18 Exercises
This course has emphasised viewing data as probabilistic. We have generated synthetic data from explicit mechanisms by simulating with random numbers, and used those samples to study the logic of statistical testing and analysis.
Testing involves the interplay of sample size, significance level, statistical power, and effect size, and we examined how probabilistic decisions emerge as functions of these.
The ability to generate synthetic data has also let us simulate questionable research practices (QRPs) and conduct sample-size planning. Linear models and their extensions can likewise be approached from the perspective of the data-generating mechanism.

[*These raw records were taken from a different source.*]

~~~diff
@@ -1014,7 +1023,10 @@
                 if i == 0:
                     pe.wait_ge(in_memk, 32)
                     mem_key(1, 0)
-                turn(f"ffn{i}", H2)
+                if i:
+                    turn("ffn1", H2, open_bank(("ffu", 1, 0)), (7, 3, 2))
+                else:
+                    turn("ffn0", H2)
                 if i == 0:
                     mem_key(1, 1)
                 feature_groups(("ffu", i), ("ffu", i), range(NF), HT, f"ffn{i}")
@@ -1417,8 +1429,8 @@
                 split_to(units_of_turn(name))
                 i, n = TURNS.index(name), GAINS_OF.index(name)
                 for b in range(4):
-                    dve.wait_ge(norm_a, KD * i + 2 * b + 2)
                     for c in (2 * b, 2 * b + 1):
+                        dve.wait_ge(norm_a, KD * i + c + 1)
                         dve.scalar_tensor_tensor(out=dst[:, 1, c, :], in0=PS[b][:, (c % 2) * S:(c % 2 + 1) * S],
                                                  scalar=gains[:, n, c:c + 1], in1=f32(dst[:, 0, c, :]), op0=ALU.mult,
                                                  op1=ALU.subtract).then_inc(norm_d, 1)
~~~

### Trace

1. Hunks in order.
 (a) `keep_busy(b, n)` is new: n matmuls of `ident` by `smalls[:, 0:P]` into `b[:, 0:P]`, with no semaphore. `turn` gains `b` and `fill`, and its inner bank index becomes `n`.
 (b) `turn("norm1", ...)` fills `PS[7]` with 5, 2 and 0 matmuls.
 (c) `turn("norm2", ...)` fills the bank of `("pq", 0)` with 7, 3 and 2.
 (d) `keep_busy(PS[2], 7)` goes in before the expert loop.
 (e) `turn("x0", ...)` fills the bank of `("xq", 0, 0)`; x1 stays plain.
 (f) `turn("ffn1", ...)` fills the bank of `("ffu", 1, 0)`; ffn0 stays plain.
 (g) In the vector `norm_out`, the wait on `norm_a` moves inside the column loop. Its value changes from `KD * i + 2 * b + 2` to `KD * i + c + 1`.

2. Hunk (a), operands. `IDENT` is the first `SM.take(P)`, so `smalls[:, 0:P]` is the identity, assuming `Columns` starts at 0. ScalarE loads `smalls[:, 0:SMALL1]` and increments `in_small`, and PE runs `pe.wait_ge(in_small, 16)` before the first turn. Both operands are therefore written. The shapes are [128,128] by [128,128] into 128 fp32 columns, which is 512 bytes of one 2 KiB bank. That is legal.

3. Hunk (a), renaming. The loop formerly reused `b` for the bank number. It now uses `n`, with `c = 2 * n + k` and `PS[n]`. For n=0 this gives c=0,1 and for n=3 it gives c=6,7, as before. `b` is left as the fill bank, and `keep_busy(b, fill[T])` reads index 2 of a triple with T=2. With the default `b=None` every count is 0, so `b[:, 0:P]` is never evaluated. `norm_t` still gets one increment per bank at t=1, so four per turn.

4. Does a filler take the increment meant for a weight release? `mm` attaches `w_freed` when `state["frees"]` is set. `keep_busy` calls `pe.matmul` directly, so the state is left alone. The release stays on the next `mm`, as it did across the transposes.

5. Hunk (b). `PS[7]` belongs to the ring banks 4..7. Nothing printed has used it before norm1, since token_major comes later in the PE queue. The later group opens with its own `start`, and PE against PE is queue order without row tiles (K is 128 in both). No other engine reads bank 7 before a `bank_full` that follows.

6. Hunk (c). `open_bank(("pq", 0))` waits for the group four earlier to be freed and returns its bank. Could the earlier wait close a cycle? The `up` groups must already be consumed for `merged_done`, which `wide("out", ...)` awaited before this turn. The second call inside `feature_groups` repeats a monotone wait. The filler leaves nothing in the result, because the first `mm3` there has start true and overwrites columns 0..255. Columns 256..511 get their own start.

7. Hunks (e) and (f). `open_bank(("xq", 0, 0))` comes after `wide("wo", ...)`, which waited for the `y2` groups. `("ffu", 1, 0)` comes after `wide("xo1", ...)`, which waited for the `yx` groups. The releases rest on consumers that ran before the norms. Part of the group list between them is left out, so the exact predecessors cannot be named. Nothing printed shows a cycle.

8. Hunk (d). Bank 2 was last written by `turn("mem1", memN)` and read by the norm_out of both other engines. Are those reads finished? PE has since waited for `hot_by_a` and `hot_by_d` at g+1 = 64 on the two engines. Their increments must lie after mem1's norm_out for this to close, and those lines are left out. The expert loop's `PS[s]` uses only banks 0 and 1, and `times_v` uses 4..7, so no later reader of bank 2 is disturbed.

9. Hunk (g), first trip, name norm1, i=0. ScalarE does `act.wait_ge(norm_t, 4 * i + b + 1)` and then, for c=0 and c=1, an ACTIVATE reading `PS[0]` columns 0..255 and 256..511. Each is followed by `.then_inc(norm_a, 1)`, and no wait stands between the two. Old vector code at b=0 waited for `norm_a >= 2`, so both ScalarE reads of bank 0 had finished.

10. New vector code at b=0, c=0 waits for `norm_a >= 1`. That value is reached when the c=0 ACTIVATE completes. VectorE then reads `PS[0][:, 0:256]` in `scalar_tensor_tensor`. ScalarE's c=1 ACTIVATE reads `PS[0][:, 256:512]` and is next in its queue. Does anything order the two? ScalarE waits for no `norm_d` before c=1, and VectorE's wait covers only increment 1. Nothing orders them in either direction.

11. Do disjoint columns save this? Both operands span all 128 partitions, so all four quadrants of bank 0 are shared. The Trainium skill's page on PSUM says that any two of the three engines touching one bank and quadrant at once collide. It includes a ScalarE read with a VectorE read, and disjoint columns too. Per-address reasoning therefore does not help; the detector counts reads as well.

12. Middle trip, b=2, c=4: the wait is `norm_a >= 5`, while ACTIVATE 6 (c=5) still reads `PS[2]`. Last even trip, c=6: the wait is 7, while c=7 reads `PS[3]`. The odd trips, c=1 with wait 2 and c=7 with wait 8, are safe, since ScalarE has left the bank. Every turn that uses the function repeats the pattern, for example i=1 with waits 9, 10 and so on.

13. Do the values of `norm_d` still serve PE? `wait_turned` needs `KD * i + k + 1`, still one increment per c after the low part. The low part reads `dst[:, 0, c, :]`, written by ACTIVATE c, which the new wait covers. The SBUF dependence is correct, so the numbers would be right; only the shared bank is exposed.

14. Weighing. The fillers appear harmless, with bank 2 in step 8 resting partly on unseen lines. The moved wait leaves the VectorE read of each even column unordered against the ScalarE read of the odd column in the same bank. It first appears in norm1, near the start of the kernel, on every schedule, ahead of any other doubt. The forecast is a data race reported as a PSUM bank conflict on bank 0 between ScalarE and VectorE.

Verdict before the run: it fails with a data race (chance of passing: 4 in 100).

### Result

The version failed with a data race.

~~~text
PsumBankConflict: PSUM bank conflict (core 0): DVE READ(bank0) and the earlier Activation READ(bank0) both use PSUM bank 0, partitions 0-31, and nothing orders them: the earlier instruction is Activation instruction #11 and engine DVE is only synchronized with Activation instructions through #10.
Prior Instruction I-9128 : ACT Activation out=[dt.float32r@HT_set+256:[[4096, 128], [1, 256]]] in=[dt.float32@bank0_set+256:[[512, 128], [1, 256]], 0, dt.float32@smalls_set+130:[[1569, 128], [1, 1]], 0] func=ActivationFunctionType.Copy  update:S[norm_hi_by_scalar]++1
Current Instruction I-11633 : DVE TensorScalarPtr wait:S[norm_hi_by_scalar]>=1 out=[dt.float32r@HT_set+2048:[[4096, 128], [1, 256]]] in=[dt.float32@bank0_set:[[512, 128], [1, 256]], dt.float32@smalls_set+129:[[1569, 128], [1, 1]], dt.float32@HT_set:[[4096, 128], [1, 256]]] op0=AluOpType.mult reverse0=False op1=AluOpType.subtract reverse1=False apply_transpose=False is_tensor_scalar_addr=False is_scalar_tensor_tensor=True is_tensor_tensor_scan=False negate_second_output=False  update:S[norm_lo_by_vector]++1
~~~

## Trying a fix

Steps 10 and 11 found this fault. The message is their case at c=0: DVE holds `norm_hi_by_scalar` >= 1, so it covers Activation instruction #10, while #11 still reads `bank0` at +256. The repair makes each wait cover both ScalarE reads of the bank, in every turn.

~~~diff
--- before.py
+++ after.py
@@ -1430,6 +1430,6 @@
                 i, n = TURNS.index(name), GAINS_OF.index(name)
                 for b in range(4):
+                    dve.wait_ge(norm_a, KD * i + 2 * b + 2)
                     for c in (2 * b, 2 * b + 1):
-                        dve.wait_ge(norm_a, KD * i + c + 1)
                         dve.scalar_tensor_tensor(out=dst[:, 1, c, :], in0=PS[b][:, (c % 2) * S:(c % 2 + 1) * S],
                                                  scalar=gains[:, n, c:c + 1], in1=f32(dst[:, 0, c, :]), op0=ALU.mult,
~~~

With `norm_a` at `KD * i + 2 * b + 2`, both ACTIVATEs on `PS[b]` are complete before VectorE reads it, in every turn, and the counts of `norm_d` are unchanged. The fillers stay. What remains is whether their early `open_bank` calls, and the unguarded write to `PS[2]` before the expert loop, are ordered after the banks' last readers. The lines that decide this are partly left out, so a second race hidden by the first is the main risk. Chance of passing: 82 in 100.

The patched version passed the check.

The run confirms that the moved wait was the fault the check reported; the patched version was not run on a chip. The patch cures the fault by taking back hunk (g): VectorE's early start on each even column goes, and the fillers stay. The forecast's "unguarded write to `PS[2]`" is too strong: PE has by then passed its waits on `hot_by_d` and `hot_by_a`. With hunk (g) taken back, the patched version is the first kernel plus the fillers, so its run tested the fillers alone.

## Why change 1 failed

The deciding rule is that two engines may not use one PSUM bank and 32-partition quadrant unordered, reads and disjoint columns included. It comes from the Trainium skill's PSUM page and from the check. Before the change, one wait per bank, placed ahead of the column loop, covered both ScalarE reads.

We have surveyed the spread of linear models — general linear models, generalised linear models, generalised linear mixed models, hierarchical linear models — each refining the fit to its data. Complex is not, of course, better; simpler models are preferable when they suffice, but applying a model that does not fit the data merely because it is simple is inappropriate.
As models grow more complex, estimation methods have moved from least squares to maximum likelihood to Bayesian estimation. All three estimate the same population parameters; none is intrinsically superior, and they should arrive at the same substantive conclusion. The choice can feel ideological, but as users we are free to pick whichever is most useful in practice.
For more advanced work we also touched on probabilistic programming languages, which let us write down data-generating mechanisms directly and have them yield parameter estimates.
Using a probabilistic programming language requires programming skill, an understanding of Bayesian statistics, and familiarity with MCMC theory and practice. Acquiring these skills, however, vastly broadens the range of analyses available to you. Rather than picking from a menu of pre-existing models, you can design your own. The degrees of freedom are essentially unlimited, and the creative process of imagining and constructing a model is genuinely enjoyable. Along the way you will also better understand how the existing canonical models are themselves designed.
MCMC realises probability as random numbers. Whether via MCMC or other techniques, working with random samples to give probability a concrete form is the path to becoming fluent with statistical models. Tools are to be used, not to use us.
18.1 Final exercises
In a test of zero correlation, suppose the true correlation is \(\rho = 0.4\) and you draw a sample of size \(n = 20\). Plot, on the same axes, the sampling distribution under the null and the sampling distribution under the truth, and visualise the critical value at \(\alpha = 0.05\) and the resulting power. (Reference: 南風原 (2002), p. 144.)
In a two-factor between-subjects ANOVA design, write code that produces a synthetic dataset for which only the interaction is significant. Also include the
anovakunanalysis of the synthetic data to confirm it.Write code that produces a dataset of three groups, each with two variables \(X\) and \(Y\), with a correlation of around \(r = -0.3\) within each group but a positive overall correlation when the groups are pooled. Visualise the data as a scatter plot colour-coded by group.
- Hint: generate regression-style data for each group with a constant slope \(\beta_1 = -0.3\), varying the intercept \(\beta_0\) across groups.
- Goal: demonstrate the importance of visualisation when interpreting correlations, and motivate the use of hierarchical linear models.